In this way, and in others, Blazek capitalizes on the delays inherent in human perception. As artist Bridget Riley writes: “For an artist those fleeting sensations which pass unrecognised by the intellect are just as important as those which become conscious. They intermingle and operate together.” Adjective-rich, the speaker’s vocabulary is rife with nonce words easily misread, as for example: volting (as vaulting); dismentaled (as dismantled); and berevity (as brevity). Linguistic acrobatics play with neurological connections between ear, eye, and their convergence in the brain’s language centers. They also demonstrate the mutability of language (in this case, American English). Blazek’s vocabulary is mostly ours—understanding comes, as the epigraph by cognitive linguist George Lakoff states, when “one thing is partially understood in terms of another.” In metaphor and sound, confessions, freedom, spirit, and space are married to canaries and sun, testicles and ice. Constructing a counterpoint of concrete and abstract, Blazek underscores their separate natures while illuminating—or creating—their interdependence.

This is not to say quieter poems do not also bloom within this cacophonic landscape. Utilizing a truncated, abrupt lineation, “Double Helix” is an example of a plainspoken, less sonically-driven, approach:

Each road spirals
to the core,
to heaven’s pearl
below earth’s skull.

And at the core
there is no core,
just the traveler’s
unraveled sack.

Yet the tendency towards enigma remains, this time in the imagery of a circuitous path tracing to the earth’s core, which is also, perhaps, heaven—or the mind/brain. Once we reach the center of the image, there is nothing except what we have carried, and that is “unraveled” and falling apart. Planting images one within another, Blazek builds echoes not just of music but also of intention, perspective, outlook, and philosophy.

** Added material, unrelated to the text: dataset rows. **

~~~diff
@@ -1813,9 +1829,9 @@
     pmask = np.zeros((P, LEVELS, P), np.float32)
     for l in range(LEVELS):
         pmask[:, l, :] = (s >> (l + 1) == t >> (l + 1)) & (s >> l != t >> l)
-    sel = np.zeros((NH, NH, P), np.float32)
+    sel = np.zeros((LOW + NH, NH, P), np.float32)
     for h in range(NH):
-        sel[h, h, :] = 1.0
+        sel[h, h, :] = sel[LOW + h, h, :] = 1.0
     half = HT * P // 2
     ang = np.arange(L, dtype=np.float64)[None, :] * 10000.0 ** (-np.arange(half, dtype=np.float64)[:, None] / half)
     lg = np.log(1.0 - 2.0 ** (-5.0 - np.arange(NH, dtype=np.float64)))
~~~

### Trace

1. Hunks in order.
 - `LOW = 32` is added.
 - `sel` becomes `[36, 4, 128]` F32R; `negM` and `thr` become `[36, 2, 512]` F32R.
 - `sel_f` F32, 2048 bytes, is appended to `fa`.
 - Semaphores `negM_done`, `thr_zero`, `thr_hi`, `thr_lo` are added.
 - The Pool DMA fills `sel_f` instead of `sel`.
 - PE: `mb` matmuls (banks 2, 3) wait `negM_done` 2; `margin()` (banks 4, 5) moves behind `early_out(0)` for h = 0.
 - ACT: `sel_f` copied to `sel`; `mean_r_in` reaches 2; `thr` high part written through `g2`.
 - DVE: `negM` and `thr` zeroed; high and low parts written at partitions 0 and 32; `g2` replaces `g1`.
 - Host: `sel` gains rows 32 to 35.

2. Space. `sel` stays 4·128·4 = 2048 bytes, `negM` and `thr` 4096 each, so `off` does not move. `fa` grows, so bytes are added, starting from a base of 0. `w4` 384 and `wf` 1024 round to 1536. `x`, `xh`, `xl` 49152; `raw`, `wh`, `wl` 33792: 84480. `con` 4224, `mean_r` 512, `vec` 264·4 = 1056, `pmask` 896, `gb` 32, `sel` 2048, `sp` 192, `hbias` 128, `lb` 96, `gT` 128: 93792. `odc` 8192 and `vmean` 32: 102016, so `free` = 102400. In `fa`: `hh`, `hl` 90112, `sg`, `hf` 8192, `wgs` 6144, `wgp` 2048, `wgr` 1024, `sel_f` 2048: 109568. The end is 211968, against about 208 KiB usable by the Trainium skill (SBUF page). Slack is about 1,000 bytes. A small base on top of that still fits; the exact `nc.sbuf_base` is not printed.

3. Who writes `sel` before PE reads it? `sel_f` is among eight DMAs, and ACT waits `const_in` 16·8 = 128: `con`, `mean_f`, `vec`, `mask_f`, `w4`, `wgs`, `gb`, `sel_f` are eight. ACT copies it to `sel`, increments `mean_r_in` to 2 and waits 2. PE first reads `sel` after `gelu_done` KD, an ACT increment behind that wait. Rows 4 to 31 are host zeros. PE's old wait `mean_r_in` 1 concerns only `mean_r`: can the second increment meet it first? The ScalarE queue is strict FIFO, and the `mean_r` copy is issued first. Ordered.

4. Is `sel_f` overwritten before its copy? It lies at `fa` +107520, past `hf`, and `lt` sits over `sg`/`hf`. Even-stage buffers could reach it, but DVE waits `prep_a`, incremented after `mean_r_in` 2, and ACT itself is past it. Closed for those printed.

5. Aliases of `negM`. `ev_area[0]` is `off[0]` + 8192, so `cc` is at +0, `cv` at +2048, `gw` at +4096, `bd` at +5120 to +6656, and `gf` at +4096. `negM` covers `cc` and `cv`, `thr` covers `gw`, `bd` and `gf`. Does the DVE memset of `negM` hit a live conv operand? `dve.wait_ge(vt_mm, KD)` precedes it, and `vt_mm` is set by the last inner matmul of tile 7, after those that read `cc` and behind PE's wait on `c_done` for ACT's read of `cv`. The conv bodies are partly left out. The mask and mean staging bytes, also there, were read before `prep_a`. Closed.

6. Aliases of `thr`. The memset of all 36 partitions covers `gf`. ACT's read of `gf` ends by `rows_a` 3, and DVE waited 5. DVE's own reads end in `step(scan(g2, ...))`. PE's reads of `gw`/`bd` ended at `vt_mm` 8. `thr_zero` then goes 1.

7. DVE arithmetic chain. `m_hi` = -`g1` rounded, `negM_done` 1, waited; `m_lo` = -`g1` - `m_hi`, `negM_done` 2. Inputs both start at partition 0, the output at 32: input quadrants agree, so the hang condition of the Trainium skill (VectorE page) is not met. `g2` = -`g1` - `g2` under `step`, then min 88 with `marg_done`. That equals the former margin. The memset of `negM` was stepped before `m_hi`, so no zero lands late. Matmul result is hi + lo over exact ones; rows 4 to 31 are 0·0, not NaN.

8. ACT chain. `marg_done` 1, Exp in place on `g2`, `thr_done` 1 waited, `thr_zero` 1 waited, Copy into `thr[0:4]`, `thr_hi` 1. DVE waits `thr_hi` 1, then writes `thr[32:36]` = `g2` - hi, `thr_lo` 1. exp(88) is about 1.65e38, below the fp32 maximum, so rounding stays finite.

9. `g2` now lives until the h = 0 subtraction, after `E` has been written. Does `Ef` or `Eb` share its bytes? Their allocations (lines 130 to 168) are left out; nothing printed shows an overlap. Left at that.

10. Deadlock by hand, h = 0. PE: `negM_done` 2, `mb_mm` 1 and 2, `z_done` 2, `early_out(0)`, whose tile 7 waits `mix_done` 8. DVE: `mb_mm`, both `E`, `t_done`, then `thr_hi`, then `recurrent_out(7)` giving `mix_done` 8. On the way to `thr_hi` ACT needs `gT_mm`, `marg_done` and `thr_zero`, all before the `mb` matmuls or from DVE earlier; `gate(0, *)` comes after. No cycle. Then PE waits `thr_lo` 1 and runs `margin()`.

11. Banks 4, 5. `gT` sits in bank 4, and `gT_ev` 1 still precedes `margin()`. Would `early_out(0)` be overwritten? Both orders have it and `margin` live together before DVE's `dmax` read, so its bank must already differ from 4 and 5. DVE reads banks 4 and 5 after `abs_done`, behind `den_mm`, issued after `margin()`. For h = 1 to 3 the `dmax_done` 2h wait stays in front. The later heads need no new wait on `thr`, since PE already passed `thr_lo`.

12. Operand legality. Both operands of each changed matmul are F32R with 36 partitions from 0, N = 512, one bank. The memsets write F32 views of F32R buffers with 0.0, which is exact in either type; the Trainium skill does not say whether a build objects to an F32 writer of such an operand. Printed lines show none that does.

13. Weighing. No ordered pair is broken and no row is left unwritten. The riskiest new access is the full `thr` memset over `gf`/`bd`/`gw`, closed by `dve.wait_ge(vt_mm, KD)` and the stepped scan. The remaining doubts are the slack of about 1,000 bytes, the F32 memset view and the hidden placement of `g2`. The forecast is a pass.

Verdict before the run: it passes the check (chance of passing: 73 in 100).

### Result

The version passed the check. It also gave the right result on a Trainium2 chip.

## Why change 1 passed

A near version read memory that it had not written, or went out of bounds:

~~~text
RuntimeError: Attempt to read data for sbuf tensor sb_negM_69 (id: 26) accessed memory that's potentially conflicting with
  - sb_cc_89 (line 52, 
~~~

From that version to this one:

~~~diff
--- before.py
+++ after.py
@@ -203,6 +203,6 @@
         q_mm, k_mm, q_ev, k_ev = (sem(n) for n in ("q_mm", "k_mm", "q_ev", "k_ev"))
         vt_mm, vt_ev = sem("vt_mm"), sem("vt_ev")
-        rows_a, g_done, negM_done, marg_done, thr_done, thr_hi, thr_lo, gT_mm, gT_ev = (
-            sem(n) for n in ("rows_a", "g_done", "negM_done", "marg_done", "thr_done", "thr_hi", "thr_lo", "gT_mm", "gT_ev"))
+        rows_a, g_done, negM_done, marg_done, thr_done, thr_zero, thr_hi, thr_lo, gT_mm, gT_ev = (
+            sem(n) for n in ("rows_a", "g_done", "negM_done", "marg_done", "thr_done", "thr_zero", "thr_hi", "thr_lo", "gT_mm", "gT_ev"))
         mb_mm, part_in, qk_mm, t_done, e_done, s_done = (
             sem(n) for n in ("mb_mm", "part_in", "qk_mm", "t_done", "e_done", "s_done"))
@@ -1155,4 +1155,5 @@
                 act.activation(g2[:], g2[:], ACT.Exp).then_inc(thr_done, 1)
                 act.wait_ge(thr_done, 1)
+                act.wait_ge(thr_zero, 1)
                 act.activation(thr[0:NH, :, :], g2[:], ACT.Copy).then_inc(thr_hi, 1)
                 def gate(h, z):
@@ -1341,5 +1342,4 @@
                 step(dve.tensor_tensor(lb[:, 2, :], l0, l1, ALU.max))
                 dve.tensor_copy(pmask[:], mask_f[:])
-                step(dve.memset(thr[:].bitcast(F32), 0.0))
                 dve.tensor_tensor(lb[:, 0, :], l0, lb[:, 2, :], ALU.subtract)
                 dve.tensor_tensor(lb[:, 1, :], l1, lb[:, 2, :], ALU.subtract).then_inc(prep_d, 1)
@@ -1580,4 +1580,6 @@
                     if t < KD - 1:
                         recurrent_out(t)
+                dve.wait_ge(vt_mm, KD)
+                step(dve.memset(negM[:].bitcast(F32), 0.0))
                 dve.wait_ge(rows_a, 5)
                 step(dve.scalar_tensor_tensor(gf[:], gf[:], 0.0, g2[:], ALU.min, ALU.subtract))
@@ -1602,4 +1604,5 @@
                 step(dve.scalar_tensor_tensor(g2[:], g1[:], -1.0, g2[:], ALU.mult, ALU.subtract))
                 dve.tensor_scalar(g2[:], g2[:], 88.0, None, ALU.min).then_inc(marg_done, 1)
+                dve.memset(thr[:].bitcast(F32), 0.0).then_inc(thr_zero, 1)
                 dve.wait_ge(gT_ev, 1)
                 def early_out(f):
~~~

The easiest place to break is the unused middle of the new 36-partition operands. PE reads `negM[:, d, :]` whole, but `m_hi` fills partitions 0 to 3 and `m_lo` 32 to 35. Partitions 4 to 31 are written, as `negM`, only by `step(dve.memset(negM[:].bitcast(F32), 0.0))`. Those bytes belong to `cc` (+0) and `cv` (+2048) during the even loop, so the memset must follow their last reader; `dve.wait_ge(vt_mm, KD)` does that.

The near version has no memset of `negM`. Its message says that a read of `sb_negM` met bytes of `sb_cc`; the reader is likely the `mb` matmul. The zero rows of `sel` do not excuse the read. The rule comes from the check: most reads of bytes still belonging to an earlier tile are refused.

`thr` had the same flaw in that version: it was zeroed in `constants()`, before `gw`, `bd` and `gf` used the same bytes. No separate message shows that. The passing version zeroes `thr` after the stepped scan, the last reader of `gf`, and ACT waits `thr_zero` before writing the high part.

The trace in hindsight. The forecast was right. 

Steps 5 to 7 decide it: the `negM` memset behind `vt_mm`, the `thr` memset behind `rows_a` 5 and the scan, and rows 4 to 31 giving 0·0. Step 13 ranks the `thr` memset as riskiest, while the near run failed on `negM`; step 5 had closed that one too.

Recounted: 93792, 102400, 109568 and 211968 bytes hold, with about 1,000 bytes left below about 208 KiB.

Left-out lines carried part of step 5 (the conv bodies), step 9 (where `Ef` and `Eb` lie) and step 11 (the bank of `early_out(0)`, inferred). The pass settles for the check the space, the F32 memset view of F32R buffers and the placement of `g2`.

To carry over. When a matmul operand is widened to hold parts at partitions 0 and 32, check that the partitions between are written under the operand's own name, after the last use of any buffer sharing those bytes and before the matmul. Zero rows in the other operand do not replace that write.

“No old poem is old,” writes Blazek in the endnotes, where the reader is informed that though these Edition Muta titles represent Blazek’s new work, this work is the product of a large-scale re-visioning of his earlier poems. In a sense, the books attempt the impossible, a “quantum presentation” of all one’s writing, at once. In accord with the poet’s intentions, yet standing alone outside those intentions, these poems aim to step out of time, acknowledging the temporality of the human form. Our bodies grounded as they are, sometimes recognition through writing and reading is the only means to traverse the limits of physicality. After all, as theorist Hélène Cixous writes, “You must at least once in your life have realized you were undergoing the opposite of what was coming.”